What I'm saying is: Fuck Vanderbilt. I despise the state of Mississippi and their wanton white-washing of the ass-kicking they received in the Civil War, but I'm willing to table this beef to finally watch Vanderbilt get a whipping they can't cancel via telegram.

The second game I like is the Under (51.5) on UNLV at Minnesota. I love betting the under on games, because as someone who won Hater of the Year throughout the 1910's, I love watching sporting events and cheering for an absolute degradation of the game to occur. And who better to serve up a steaming pile of shit to profit on than Minnesota and UNLV?

The last pick is Boise State (+4) vs. the University of Washington. This a complete gut pick, and honestly, those are the only kind I can collect on with a free conscience. (Just kidding, I drowned the last shards of my conscience in my father's bath-tub during primary school, haha.)

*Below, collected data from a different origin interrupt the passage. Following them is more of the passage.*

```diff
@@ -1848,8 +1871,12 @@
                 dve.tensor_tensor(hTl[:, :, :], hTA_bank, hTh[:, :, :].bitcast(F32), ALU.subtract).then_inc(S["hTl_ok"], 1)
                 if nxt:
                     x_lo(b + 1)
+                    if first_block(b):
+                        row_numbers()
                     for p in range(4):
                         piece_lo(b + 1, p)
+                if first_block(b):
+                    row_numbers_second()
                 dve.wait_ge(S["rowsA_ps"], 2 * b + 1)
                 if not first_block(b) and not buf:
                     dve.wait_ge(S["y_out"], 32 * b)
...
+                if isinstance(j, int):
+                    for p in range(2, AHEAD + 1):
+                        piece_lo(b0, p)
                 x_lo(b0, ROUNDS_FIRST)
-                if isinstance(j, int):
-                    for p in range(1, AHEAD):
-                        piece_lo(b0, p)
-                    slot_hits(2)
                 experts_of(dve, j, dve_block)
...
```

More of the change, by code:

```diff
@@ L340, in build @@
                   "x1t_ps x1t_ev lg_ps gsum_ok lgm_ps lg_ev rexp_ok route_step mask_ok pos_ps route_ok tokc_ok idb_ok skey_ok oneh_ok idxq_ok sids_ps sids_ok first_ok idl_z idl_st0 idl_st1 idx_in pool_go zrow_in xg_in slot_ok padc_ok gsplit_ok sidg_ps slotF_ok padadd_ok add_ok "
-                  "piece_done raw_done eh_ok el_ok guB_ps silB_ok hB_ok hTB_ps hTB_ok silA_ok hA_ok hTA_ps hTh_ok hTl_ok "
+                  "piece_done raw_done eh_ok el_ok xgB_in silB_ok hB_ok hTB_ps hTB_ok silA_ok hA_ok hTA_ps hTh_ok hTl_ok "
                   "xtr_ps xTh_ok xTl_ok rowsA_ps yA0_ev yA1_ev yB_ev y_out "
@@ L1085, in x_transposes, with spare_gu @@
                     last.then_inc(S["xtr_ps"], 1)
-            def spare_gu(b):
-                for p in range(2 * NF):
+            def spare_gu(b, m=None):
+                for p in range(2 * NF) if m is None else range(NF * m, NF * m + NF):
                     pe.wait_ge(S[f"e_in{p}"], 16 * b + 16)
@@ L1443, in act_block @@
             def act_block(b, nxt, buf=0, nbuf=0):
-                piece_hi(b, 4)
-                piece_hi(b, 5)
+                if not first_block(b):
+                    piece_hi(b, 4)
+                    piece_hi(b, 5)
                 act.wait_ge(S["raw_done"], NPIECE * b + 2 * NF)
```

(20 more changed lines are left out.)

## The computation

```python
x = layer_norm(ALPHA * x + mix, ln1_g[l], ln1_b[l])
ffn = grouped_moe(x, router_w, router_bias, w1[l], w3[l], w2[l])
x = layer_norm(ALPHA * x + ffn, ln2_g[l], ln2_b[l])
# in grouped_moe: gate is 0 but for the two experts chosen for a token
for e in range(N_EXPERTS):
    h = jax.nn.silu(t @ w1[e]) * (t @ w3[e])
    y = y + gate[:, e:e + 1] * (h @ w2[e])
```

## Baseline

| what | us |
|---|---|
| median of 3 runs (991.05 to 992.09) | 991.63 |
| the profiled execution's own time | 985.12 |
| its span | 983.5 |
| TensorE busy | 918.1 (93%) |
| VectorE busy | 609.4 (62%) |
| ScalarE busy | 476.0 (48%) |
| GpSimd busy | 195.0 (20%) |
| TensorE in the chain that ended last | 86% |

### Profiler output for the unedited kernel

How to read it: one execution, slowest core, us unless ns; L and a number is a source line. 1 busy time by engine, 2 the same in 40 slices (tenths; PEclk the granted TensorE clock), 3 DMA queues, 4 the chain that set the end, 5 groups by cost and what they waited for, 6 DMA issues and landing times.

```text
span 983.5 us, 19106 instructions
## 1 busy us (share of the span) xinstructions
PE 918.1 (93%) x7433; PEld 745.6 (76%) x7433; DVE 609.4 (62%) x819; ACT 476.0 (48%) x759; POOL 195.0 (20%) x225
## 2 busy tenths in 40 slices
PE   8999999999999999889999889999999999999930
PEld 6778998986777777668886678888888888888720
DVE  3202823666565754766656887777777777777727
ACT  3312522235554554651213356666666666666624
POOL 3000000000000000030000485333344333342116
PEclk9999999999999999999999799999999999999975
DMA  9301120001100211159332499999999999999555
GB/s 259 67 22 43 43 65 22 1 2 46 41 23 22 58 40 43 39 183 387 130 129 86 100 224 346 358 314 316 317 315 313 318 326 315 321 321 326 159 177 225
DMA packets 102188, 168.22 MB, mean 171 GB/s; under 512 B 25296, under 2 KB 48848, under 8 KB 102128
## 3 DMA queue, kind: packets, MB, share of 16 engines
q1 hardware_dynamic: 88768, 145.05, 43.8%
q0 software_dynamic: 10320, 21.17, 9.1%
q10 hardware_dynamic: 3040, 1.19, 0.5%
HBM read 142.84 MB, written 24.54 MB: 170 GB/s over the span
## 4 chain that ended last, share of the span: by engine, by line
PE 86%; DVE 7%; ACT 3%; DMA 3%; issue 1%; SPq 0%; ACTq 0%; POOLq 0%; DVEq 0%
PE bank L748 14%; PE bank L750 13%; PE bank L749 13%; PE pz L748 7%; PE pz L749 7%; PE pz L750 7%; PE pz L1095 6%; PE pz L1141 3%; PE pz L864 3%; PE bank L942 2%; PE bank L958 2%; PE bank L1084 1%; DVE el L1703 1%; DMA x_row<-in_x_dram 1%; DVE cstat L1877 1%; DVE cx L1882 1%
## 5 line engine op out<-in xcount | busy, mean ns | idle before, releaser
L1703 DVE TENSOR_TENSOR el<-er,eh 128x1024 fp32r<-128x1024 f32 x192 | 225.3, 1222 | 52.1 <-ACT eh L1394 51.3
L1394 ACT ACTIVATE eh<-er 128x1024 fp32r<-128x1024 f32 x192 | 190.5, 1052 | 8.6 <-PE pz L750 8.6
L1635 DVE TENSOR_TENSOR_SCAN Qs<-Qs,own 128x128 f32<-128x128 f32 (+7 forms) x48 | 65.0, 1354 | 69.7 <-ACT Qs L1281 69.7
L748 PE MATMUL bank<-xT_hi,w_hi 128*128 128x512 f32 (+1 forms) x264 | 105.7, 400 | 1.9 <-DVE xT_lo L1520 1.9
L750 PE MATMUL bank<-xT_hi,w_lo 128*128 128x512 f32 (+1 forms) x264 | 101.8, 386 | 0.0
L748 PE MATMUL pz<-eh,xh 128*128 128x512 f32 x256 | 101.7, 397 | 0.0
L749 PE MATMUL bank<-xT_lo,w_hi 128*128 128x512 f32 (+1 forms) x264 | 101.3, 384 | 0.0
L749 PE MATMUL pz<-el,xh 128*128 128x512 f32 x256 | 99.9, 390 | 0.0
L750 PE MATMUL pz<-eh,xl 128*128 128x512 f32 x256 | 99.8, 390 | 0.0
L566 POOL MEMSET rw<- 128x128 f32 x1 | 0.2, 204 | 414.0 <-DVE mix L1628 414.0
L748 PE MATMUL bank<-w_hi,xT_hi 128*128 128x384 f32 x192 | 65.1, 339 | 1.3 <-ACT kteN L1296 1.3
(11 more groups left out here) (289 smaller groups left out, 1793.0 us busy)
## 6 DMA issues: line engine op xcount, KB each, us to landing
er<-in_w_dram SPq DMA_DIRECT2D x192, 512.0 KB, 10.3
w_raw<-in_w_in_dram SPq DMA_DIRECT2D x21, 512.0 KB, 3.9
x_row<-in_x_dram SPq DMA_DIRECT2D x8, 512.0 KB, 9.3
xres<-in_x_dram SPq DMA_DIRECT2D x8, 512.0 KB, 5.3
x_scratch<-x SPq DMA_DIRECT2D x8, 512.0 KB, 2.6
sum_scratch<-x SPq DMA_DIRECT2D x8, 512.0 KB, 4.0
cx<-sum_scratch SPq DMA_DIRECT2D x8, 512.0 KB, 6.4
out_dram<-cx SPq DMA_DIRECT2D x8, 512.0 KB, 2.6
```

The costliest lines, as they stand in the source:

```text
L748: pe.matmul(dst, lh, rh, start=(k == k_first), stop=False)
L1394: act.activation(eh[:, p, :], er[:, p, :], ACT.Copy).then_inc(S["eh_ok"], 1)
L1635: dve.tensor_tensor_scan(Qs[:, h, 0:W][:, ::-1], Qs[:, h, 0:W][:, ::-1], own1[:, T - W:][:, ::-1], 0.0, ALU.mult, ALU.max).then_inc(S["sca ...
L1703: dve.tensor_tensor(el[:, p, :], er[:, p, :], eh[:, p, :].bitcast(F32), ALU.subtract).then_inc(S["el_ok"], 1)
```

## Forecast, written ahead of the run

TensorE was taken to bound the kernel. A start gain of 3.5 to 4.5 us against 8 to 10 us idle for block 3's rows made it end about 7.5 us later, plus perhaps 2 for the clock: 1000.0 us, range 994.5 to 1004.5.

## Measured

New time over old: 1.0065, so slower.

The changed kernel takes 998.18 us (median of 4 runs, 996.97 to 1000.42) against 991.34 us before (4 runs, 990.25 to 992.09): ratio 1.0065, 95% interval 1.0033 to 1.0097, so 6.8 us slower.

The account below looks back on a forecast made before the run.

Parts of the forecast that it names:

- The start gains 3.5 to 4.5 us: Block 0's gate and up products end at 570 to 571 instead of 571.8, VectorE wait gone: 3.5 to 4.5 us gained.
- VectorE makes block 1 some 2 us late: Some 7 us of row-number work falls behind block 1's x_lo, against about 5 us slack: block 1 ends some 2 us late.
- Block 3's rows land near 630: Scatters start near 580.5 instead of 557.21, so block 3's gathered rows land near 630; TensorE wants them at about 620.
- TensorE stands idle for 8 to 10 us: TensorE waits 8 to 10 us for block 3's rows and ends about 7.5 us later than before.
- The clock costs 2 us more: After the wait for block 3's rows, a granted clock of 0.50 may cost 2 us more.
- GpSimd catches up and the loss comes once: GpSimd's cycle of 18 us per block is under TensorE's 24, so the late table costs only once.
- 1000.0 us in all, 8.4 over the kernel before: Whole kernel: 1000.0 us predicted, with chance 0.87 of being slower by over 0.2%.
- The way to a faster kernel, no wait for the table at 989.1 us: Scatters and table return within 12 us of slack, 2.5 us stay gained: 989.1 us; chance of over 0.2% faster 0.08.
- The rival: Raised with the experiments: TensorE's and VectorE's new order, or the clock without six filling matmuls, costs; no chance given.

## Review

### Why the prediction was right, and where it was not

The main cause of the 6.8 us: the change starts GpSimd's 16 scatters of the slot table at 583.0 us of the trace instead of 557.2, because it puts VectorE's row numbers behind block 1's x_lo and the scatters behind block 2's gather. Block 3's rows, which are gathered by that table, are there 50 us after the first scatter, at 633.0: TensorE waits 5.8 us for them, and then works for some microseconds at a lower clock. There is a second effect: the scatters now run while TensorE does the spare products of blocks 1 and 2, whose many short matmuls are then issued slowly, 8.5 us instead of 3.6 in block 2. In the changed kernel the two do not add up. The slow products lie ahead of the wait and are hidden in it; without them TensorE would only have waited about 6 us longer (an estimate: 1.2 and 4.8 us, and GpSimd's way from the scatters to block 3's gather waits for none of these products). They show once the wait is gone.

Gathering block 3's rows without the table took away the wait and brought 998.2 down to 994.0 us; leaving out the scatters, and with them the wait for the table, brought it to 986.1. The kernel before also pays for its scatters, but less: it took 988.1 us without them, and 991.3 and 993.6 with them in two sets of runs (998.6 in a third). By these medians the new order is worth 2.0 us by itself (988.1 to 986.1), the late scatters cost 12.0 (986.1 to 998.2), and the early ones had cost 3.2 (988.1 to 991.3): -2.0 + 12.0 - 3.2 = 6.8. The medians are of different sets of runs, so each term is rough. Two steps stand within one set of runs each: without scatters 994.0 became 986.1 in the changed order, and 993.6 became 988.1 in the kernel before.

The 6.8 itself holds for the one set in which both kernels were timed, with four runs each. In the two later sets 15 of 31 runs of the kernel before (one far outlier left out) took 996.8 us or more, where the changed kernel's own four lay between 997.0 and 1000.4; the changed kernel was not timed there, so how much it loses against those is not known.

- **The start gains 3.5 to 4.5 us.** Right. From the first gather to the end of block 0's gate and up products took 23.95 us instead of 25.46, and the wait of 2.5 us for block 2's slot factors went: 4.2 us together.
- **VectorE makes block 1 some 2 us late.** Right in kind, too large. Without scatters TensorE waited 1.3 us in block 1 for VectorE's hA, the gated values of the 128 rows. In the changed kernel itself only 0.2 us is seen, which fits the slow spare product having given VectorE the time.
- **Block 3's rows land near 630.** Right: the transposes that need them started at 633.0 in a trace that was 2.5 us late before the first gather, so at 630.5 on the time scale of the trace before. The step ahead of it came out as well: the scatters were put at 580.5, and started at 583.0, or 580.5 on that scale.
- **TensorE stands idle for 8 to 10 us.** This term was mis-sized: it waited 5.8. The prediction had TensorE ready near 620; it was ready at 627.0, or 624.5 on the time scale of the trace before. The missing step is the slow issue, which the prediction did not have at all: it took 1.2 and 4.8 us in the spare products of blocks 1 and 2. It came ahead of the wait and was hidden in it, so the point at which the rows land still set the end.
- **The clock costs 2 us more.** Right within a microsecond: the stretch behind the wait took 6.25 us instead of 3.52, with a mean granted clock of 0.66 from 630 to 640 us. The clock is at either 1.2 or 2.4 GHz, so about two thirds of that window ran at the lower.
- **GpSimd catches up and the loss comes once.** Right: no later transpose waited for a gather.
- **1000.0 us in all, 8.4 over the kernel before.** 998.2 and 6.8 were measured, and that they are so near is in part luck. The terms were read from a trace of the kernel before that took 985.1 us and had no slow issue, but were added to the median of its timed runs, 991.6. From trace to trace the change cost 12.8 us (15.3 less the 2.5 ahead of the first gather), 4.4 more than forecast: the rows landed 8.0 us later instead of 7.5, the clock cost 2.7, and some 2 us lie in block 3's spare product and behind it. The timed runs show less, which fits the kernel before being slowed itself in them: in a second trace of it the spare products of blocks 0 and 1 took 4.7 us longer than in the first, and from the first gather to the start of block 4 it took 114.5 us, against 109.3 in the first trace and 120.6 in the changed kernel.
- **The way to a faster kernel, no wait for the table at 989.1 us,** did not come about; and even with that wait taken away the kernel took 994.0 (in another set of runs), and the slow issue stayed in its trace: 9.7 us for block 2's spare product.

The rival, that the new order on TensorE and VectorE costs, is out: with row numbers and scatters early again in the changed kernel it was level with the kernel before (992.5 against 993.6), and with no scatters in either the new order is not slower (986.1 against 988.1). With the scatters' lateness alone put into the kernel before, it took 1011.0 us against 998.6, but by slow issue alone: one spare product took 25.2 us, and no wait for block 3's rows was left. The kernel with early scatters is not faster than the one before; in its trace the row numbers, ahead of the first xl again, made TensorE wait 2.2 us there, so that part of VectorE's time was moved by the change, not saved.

I do know this much: I do not care for Seattle, Washington. First and first mostly, I prefer the adult version of coffee: cocaine. Secondly, I'm thankful for the aforementioned Dr. Dre and Snoop Dogg, because without the infusion of gangsta rap (and Kurt Cobain shoving a shotgun in his mouth), the American culture may still be inflicted with grunge music, or as I like to call it "noise."

Longtime fans may notice I'm not riding with my adopted alma mater, The Ohio State University. This is because I don't enjoy gambling on exhibition games. By December, we will be able to stack a pyramid of money capable of scraping the Sun off wagers on the Ohio State Buckeyes. This, however, is not the week.

Buckle up, boys and girls, because the only thing I detest more than female pubic hair is a life without tribulation. Together, we will grind this season into dust to cut with the blow we peddle to the walking corpses we will turn our enemies into. There will be lows, it must be known, but I promise you this: there will be highs. O! Will there be highs.